Below are the entries. Transcribe exactly the lines from the one with "9. Bank up0" through the one with "So the wait", ends included, and leave out all others.

*** GIVEN INFORMATION Section Begins ***

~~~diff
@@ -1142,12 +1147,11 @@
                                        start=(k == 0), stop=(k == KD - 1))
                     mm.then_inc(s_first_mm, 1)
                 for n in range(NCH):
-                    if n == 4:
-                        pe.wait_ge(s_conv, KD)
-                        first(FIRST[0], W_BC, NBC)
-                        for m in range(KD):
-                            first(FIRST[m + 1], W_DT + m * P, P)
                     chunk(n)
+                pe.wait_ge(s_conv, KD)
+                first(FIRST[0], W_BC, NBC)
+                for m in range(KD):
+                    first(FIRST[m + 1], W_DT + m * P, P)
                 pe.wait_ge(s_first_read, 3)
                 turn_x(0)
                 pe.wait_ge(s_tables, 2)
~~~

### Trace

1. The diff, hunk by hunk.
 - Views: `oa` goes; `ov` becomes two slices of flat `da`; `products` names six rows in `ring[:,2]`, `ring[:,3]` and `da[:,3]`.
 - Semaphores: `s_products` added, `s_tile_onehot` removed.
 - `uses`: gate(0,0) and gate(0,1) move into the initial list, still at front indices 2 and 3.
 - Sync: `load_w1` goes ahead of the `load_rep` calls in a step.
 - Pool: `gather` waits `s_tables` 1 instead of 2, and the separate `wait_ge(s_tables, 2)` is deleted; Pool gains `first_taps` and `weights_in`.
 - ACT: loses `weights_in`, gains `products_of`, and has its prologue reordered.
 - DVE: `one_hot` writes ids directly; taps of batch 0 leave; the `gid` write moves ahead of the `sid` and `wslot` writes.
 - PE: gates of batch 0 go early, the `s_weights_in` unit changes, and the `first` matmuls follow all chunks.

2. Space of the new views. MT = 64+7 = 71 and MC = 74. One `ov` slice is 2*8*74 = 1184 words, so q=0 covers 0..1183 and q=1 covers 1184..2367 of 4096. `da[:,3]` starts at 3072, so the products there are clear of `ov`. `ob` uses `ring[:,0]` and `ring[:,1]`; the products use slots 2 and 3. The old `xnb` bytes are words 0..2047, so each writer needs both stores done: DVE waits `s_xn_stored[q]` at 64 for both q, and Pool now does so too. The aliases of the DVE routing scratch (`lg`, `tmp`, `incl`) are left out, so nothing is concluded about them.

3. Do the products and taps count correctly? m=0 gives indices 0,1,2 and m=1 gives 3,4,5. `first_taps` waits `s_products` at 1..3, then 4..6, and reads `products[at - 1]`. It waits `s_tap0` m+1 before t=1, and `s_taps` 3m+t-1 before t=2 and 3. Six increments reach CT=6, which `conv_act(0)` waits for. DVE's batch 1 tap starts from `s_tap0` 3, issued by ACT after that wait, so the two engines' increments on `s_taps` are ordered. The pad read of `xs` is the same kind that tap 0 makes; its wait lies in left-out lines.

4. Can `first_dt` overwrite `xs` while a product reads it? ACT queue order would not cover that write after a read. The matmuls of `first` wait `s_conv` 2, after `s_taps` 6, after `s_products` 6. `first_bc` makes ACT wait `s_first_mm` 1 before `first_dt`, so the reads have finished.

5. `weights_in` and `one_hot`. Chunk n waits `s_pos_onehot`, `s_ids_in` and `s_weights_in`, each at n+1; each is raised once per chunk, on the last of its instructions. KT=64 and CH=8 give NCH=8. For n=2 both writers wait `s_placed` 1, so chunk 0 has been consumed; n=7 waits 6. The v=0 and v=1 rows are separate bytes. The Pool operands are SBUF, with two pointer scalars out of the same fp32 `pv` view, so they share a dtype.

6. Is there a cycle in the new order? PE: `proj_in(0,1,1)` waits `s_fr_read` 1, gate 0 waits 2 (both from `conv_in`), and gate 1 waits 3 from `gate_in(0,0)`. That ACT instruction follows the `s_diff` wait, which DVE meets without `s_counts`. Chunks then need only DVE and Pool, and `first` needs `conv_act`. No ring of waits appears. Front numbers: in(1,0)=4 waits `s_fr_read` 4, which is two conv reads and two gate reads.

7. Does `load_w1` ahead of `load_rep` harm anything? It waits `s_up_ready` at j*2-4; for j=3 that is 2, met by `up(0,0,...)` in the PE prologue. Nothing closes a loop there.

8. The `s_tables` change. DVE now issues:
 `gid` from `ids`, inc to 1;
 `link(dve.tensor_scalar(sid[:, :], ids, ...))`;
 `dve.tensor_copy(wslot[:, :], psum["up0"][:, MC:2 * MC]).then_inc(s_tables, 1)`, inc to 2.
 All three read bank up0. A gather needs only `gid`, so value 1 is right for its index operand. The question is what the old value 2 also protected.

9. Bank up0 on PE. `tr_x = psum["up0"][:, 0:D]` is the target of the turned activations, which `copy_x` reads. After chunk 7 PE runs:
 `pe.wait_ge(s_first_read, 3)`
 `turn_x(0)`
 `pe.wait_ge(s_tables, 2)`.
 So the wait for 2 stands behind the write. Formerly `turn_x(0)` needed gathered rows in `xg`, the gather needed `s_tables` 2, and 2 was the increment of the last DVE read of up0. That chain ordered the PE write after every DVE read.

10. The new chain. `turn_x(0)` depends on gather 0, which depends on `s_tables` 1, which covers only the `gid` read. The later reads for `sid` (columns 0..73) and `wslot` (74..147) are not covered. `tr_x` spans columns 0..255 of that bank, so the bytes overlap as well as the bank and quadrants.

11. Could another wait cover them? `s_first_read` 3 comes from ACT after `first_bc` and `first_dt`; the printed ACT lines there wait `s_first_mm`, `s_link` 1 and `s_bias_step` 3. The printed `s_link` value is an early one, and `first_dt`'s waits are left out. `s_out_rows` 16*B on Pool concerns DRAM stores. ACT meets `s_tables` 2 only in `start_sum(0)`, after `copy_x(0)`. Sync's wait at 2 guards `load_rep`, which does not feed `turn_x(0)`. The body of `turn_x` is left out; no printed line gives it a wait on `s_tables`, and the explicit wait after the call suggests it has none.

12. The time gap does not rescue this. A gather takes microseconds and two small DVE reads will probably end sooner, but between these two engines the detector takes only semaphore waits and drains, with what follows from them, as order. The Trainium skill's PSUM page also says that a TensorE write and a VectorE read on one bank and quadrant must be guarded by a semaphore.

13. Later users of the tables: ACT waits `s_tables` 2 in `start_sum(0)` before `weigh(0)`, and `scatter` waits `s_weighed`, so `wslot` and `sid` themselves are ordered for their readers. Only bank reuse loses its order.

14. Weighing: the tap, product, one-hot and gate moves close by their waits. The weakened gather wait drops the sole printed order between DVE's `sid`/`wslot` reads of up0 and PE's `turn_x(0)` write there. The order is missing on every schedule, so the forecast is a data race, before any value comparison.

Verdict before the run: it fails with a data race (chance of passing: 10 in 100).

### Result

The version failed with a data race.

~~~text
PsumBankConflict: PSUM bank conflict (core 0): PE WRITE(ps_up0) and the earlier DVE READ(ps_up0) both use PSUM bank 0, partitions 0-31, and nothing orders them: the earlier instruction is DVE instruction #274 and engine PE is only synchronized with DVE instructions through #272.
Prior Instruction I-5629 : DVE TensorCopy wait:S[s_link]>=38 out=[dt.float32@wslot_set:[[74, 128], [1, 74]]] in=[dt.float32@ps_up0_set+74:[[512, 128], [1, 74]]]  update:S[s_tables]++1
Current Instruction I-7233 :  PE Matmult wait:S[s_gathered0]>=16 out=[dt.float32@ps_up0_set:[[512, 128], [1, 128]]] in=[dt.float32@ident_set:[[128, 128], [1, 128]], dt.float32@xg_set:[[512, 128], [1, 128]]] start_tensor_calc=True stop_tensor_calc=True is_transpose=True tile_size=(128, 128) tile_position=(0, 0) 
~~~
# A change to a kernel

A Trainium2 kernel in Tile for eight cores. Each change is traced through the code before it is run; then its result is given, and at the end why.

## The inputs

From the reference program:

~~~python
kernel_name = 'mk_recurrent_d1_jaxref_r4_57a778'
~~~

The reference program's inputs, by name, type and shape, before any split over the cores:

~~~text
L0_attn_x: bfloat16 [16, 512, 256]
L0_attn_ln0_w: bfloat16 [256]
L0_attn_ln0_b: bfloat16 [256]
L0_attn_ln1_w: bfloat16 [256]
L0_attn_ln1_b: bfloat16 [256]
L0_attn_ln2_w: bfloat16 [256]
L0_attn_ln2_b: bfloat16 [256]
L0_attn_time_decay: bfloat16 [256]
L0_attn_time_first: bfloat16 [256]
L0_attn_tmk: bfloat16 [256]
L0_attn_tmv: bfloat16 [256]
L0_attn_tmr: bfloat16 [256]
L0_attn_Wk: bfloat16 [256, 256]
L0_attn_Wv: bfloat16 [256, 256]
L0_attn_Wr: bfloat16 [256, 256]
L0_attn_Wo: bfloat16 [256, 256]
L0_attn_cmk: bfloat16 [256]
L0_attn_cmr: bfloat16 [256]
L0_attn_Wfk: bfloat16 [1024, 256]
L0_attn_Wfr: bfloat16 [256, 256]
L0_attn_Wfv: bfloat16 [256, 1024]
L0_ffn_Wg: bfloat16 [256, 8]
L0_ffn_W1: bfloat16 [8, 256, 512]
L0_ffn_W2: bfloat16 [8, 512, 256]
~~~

*** GIVEN INFORMATION Section Ends ***

WORKED SOLUTION:
9. Bank up0 on PE. `tr_x = psum["up0"][:, 0:D]` is the target of the turned activations, which `copy_x` reads. After chunk 7 PE runs:
 `pe.wait_ge(s_first_read, 3)`
 `turn_x(0)`
 `pe.wait_ge(s_tables, 2)`.
 So the wait for 2 stands behind the write. Formerly `turn_x(0)` needed gathered rows in `xg`, the gather needed `s_tables` 2, and 2 was the increment of the last DVE read of up0. That chain ordered the PE write after every DVE read.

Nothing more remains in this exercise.